The #MeToo effort is giving average Janes, Julias, Jing-lis and Jahans voice and conversation where both had been absent. Women talking to each other, shedding the embarrassment and shame these encounters spawn and finding strength in one another’s stories, serve as a necessary gambit. But the discussions, like the solutions, cannot be one-sided, or single-gender. Men need to actively help incinerate the attitudes that give rise to these unhealthy and dehumanizing experiences, generation after generation.
  

Failing to do so serves to ignore the unnecessary plight of more than half of our population – daughters, sisters, cousins, aunts and mothers alike. Settling back into our familiar constructs would continue constricting and crippling the full humanity of legions of boys, wriggling into manhood under the false assumption that the option to lord over the opposite sex is not only viable, but somehow ordained. Worse, it would ossify further the belief that this entitlement can be exercised whenever things are economically sour for men. There are no grounds to accept that men have no stake in this evolving conversation; some of them, also, bear the pain of unwanted sexual advances and assaults. But it shouldn't have to happen to you in order to recognize the evils that can and do emerge from unchecked, boorish behavior. And mansplaining has no place or currency.

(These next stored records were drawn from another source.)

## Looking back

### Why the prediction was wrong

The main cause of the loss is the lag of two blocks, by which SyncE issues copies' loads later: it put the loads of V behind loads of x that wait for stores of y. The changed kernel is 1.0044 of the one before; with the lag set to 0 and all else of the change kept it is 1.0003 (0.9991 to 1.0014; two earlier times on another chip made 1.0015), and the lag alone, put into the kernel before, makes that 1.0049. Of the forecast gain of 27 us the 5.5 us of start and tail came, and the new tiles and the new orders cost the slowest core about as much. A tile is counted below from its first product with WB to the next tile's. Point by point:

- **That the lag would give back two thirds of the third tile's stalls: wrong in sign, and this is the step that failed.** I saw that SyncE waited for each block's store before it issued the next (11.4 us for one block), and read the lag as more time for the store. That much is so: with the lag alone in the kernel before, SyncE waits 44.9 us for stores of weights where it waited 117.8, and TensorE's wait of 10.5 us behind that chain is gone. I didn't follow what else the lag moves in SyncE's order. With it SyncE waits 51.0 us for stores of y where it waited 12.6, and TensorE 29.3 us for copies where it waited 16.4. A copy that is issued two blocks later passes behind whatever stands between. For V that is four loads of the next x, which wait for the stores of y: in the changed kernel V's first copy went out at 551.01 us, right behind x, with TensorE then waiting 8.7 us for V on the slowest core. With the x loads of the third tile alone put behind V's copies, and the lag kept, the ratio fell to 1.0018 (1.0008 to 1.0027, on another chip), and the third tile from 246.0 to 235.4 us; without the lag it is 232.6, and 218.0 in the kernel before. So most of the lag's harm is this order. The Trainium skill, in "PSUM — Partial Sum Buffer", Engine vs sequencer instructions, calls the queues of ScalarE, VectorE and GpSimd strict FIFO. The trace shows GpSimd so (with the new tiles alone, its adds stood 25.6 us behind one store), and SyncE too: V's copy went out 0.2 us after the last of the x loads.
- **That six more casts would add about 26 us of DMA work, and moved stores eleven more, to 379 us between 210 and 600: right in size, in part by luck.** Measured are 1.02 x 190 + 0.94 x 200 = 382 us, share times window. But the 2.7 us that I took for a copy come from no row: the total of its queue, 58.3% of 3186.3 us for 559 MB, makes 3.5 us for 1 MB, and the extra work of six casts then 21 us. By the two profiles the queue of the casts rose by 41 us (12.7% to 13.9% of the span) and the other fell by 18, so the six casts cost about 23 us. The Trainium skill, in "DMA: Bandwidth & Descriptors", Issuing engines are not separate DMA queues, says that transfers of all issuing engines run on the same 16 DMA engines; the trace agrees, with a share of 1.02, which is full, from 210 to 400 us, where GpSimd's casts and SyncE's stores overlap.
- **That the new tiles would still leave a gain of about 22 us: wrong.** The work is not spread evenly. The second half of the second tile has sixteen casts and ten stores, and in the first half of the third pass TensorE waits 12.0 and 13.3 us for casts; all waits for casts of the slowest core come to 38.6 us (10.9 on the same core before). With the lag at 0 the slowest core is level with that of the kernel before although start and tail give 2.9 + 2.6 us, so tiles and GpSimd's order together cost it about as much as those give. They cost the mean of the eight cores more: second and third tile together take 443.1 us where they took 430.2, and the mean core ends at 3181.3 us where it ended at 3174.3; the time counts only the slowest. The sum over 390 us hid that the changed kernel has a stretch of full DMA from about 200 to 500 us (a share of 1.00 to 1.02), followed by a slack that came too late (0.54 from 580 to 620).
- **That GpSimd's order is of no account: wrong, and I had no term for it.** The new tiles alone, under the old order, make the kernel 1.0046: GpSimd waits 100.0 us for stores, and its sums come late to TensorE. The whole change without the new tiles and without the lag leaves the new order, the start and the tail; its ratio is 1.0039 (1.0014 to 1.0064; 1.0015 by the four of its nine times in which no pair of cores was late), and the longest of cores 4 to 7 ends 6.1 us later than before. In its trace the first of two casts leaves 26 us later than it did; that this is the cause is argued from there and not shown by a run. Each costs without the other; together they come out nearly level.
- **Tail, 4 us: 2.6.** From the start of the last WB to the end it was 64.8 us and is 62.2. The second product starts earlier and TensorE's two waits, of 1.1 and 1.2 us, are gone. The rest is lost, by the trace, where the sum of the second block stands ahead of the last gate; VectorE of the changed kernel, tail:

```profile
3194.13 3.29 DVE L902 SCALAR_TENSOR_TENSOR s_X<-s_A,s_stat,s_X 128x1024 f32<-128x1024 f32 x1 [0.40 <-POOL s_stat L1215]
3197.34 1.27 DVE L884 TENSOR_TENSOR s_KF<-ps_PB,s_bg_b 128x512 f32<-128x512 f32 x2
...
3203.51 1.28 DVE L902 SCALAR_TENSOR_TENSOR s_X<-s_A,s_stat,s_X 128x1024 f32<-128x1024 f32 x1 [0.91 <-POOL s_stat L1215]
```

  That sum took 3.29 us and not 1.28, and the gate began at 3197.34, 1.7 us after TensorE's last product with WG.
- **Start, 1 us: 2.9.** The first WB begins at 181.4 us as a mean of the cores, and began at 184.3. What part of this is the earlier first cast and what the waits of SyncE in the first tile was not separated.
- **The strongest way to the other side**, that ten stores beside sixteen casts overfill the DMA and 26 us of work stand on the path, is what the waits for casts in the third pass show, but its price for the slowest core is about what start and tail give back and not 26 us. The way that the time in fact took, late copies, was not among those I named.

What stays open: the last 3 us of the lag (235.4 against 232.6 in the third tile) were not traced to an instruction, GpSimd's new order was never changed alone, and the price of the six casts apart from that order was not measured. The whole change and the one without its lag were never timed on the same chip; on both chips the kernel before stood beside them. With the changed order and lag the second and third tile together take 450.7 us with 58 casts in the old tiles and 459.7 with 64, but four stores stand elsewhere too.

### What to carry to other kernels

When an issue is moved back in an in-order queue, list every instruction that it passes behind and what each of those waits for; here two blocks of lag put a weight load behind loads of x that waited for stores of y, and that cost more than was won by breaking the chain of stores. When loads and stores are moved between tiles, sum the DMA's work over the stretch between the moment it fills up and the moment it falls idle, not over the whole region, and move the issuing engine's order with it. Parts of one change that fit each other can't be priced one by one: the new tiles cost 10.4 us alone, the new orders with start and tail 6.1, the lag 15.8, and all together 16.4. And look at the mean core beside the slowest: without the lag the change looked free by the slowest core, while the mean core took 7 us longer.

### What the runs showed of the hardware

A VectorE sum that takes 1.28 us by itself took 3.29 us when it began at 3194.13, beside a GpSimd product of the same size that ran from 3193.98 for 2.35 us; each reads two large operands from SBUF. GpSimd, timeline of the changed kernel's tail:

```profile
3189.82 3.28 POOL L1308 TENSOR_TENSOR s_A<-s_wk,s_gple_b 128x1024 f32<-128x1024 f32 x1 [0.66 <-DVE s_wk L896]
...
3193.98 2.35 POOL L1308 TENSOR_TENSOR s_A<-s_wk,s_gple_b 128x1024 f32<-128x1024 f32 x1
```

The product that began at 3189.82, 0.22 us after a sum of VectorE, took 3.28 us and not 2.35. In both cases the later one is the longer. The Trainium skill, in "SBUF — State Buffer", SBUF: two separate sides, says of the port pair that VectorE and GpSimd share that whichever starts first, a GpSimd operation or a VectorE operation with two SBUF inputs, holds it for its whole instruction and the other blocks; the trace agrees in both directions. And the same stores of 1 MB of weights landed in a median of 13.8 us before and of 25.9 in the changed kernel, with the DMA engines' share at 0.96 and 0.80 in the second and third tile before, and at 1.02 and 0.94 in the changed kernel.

Simply dismissing the stark reality of having to navigate debauched circumstances or feigning ignorance in light of this multitude of revelations neither engenders strength nor enshrines masculinity. Active listening, concerted empathy and a commitment to action, will.

Tarantino's quote unlocked that which had been churning in the background since this scandal erupted, an admission that hints at Martin Niemöller’s cautionary poem, a haunting epitaph for any conscience. Because there is enough known to do more, and for sure we know second-class citizenry for girls and women deserves no glow of nostalgia, or oxygen of the present.